A cohort that retains two senior executives who would otherwise have left — or that sustains the decision quality of a leadership team through a major integration — returns its cost on a single event. The reference point is not the program fee; it is the cost of the conditions the program addresses.

How the 9-Month Cohort Is Structured

The program runs across three arcs. Understanding the arc explains why nine months is the minimum viable scope — and why shorter formats do not produce the same outcomes.

Months 1–3: Individual Foundation

The first three months build the individual somatic and relational foundation. Participants learn to read autonomic state as real-time data about decision quality, relational fit, and organizational readiness. This layer requires repeated practice across multiple contexts before it becomes available under organizational load — a five-day residential program cannot replicate the integration that three months of monthly intensive-plus-coaching produces.

Months 4–6: Collective Extension and Team Intervention

The middle three months extend the individual foundation to the collective level. The group deepens as a peer community; individual practices begin applying in real organizational moments. The mid-program team intervention — the one- or two-day working session with each participant's own leadership team — occurs here, bringing the individual work into direct contact with the team the participant leads.

Months 7–9: Meaning, Vocation, and Institutional Sustainability

The final three months address the long-term sustainability question: the executive's relationship to their work and to the institution they are building. For long-tenured executives, this is frequently the most consequential work of the year. It requires the somatic and relational foundation the first six months have built — which is why standard leadership development, which operates only at the cognitive layer, never reaches it.

Budget Planning by Phase

For organizations planning a cohort, here is a practical framework for phasing budget allocation across the program arc.

Pre-Cohort Phase (Months −2 to 0): Scoping and Onboarding

  • Proposal review and engagement scoping with IHS
  • Participant selection and interview process (conducted by the principal)
  • Mutual confidentiality agreement execution among participants
  • Pre-cohort individual assessments (included in cohort scope)
  • Logistics planning for in-person intensive locations (if regionally concentrated)

Program Year (Months 1–9): Core Engagement

  • Nine monthly two-day group intensives — in-person or hybrid
  • Nine monthly 60-minute individual coaching sessions per participant
  • Mid-program team interventions (if elected) — one or two days per participant team
  • Participant time: 18 intensive days plus nine 60-minute coaching sessions across the year

Post-Cohort Phase (Months 10–12): Integration

  • Three monthly 60-minute individual follow-up sessions per participant
  • Integration of cohort-year gains back into full organizational pace
  • Assessment of what each participant is now ready to do institutionally

Frequently Asked Questions

Is the cohort priced per seat or per cohort?

Per cohort.
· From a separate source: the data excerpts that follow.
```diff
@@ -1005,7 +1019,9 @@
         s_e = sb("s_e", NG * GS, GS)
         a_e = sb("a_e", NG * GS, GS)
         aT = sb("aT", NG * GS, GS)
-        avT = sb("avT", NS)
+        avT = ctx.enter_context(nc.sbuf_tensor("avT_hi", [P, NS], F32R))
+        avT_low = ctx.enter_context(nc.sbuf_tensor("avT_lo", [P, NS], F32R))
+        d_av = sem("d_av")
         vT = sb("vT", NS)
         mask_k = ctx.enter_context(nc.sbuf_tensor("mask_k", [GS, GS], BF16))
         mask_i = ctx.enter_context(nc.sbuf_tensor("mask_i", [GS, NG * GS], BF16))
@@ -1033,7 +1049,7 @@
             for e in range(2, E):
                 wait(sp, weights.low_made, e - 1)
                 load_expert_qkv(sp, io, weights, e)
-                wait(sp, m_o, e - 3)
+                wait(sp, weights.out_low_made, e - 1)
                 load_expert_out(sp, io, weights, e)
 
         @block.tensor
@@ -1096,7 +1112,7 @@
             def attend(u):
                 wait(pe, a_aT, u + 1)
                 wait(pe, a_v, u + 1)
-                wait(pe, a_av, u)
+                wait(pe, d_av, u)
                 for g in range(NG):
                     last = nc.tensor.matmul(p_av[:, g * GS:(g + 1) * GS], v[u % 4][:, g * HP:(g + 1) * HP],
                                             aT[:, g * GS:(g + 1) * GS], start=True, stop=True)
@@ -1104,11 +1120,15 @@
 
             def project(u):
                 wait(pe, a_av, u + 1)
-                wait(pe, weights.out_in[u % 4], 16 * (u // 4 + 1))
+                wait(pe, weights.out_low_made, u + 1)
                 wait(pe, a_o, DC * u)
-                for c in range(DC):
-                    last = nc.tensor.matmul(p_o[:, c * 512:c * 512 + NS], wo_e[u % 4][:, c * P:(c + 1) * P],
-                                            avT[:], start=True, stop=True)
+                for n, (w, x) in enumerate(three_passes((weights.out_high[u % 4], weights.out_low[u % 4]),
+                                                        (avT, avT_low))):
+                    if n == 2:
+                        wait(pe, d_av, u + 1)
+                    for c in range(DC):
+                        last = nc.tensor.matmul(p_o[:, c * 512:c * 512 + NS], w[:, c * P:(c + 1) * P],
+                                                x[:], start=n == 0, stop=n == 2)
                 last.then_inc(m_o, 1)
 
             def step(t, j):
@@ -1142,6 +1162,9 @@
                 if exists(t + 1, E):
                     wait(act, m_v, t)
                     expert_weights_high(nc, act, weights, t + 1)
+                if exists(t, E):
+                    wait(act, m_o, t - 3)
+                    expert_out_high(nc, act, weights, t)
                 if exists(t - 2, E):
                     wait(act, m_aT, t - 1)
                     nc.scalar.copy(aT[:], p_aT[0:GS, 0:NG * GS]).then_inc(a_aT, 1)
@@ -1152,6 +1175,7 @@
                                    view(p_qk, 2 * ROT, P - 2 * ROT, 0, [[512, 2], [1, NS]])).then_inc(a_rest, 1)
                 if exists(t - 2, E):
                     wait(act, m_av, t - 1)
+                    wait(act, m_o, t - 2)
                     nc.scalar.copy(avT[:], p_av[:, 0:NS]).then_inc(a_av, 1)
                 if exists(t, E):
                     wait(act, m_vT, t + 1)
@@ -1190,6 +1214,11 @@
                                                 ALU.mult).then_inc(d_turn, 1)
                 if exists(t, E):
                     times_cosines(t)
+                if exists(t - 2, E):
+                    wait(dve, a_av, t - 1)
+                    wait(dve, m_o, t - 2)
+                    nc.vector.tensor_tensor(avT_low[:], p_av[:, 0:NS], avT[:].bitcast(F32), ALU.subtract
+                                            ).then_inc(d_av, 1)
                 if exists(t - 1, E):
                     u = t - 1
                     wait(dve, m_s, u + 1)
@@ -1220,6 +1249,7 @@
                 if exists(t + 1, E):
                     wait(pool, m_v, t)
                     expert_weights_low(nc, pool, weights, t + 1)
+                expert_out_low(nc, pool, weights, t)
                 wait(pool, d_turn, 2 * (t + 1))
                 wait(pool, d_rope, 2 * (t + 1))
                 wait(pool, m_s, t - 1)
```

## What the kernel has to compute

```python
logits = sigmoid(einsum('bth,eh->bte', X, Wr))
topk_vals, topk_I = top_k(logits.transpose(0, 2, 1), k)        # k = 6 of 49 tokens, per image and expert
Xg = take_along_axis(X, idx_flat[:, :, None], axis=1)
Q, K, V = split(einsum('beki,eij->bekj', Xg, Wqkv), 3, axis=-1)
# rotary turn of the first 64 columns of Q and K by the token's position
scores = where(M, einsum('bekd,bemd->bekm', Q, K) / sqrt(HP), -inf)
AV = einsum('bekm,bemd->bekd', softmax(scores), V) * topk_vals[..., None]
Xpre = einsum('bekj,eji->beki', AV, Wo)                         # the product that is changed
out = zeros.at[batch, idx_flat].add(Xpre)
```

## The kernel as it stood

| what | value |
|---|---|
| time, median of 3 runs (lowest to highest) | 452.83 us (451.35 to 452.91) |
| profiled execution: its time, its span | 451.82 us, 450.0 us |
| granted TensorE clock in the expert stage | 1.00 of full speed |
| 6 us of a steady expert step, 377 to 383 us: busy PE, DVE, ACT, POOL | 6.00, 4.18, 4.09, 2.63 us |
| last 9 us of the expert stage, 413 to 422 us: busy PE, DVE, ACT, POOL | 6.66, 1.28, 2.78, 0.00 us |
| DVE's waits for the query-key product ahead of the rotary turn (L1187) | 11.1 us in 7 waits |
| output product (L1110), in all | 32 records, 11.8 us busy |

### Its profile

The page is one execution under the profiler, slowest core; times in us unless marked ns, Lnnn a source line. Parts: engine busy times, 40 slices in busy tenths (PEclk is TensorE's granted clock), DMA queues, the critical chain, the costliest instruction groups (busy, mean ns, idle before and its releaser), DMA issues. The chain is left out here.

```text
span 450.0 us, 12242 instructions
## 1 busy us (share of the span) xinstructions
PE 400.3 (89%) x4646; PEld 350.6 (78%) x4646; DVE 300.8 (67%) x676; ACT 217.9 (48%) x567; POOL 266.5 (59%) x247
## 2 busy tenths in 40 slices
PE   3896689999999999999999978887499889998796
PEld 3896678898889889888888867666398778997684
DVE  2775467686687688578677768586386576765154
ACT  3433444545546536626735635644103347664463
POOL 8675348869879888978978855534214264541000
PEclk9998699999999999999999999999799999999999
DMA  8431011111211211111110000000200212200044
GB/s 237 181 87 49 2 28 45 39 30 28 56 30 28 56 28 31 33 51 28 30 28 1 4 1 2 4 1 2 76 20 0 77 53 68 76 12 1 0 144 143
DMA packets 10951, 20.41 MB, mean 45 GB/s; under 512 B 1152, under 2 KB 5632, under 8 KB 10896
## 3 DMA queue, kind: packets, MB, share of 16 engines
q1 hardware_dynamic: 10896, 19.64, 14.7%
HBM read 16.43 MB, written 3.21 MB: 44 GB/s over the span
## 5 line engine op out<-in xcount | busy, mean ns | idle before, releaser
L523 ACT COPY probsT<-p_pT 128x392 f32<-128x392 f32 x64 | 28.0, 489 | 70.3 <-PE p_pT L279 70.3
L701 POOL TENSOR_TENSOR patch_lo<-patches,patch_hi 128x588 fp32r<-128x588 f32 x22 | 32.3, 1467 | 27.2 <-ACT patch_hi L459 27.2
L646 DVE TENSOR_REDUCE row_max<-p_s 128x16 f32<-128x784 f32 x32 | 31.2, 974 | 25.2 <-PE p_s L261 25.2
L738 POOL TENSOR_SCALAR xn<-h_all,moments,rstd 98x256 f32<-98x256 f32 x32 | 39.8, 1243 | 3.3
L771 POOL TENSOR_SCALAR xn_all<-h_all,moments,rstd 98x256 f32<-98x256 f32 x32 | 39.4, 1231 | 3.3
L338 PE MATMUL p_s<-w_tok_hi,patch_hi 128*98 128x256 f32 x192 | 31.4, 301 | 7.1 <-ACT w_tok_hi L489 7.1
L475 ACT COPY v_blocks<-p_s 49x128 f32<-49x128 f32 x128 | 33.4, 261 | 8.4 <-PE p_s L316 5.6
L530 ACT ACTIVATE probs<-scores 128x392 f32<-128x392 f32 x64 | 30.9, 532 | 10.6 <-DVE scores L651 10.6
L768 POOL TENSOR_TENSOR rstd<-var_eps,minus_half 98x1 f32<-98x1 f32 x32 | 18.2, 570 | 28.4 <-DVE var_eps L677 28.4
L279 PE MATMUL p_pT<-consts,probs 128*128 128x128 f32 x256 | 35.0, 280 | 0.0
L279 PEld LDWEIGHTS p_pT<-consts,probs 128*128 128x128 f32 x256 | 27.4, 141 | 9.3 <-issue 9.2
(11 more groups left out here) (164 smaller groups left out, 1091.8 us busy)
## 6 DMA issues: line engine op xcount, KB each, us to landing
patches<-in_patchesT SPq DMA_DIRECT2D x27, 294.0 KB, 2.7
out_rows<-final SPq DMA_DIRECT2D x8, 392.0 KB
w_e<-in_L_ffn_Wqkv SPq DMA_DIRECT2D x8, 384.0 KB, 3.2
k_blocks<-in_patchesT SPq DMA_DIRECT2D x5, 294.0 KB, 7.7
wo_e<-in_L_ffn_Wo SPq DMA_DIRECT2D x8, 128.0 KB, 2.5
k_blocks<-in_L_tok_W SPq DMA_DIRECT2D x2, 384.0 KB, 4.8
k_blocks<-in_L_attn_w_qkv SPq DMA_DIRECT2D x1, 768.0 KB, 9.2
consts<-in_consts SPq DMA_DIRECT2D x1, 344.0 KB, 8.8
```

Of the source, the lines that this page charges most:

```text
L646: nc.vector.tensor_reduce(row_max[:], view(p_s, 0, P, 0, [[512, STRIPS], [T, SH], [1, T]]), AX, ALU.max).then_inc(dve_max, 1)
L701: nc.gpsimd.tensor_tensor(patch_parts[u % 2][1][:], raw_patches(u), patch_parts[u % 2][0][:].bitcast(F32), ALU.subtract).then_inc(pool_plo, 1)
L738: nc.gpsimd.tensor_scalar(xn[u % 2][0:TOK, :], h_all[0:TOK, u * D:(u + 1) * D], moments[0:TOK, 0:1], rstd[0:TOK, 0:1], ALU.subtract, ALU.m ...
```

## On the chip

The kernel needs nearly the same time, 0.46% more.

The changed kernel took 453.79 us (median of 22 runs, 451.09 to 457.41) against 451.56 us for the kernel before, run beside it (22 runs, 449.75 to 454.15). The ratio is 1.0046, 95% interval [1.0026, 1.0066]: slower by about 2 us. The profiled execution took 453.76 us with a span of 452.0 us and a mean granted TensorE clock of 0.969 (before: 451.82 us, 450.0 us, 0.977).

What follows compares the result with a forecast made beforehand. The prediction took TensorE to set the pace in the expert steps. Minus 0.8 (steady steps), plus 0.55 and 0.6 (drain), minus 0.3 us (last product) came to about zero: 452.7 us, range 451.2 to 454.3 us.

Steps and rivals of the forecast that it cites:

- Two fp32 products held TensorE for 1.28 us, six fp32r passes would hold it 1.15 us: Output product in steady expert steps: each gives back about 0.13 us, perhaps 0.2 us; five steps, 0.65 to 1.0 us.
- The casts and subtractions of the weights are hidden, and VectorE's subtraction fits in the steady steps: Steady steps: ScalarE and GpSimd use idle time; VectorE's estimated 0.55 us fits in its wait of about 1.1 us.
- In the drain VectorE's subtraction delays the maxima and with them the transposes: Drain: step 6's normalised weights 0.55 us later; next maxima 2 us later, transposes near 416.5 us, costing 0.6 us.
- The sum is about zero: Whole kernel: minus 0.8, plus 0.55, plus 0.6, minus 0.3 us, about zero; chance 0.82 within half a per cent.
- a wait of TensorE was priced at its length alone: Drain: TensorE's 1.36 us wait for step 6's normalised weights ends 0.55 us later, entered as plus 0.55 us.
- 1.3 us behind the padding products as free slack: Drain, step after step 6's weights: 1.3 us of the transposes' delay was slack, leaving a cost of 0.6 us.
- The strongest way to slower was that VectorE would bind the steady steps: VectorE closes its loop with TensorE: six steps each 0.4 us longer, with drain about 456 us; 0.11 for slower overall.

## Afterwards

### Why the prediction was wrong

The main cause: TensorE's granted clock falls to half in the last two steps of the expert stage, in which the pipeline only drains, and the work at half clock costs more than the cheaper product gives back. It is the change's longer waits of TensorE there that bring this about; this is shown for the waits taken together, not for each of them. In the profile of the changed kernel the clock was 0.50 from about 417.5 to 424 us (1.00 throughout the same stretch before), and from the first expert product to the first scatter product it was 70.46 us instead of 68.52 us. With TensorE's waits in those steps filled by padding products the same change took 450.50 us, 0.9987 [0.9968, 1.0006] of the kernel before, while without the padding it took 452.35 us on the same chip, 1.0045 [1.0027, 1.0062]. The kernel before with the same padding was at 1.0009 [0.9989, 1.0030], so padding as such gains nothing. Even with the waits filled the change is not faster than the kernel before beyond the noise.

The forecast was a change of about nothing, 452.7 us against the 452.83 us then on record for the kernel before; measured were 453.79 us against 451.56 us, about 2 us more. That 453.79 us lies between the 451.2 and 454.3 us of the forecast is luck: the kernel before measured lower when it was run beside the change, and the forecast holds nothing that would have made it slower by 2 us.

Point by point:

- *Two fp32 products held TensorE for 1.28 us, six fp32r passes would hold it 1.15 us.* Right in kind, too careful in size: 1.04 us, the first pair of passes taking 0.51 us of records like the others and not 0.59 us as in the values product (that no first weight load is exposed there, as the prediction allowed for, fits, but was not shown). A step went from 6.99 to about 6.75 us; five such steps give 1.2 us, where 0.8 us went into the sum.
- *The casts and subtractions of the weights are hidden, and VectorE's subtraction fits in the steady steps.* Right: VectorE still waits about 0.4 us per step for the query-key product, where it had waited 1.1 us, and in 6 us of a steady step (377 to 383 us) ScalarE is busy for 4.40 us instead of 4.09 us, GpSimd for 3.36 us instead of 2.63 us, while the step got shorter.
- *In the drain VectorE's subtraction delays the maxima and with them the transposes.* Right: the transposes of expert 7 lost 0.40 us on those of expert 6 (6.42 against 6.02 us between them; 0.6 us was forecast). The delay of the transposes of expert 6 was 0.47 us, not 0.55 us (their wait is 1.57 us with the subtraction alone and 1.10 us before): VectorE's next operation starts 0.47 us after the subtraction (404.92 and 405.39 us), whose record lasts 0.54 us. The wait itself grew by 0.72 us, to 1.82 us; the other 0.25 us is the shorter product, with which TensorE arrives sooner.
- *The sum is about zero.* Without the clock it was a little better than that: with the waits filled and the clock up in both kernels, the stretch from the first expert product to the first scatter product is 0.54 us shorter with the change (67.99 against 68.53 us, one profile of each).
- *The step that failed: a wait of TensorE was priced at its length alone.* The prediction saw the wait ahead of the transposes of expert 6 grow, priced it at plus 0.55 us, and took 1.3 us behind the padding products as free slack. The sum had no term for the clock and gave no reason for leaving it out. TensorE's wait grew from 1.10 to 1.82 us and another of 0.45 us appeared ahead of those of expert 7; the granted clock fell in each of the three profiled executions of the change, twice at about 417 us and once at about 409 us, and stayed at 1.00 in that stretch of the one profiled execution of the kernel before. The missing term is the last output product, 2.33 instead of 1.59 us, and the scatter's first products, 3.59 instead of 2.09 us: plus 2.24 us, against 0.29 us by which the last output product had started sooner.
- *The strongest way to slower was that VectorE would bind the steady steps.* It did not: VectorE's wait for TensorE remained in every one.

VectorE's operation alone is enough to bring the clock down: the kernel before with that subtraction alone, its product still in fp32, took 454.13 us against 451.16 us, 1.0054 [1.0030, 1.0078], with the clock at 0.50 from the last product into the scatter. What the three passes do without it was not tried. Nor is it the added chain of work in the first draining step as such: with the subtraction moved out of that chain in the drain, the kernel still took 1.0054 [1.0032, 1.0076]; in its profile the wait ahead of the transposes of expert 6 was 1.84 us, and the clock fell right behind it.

The engagement is scoped based on cohort size, geographic distribution, and whether the team intervention is elected. There is no published per-seat rate. Contact IHS for a proposal calibrated to your organization's structure and cohort size.

What is the sponsorship model — does each participant pay individually?

Most cohort engagements are commissioned and funded by the sponsoring organization — the health plan, PBM, specialty pharmacy, or managed care organization — not by individual participants. The primary buyer is the CEO, CHRO, or Board. This framing is deliberate: the cohort is an organizational investment in leadership infrastructure and retention, not a per-participant tuition purchase.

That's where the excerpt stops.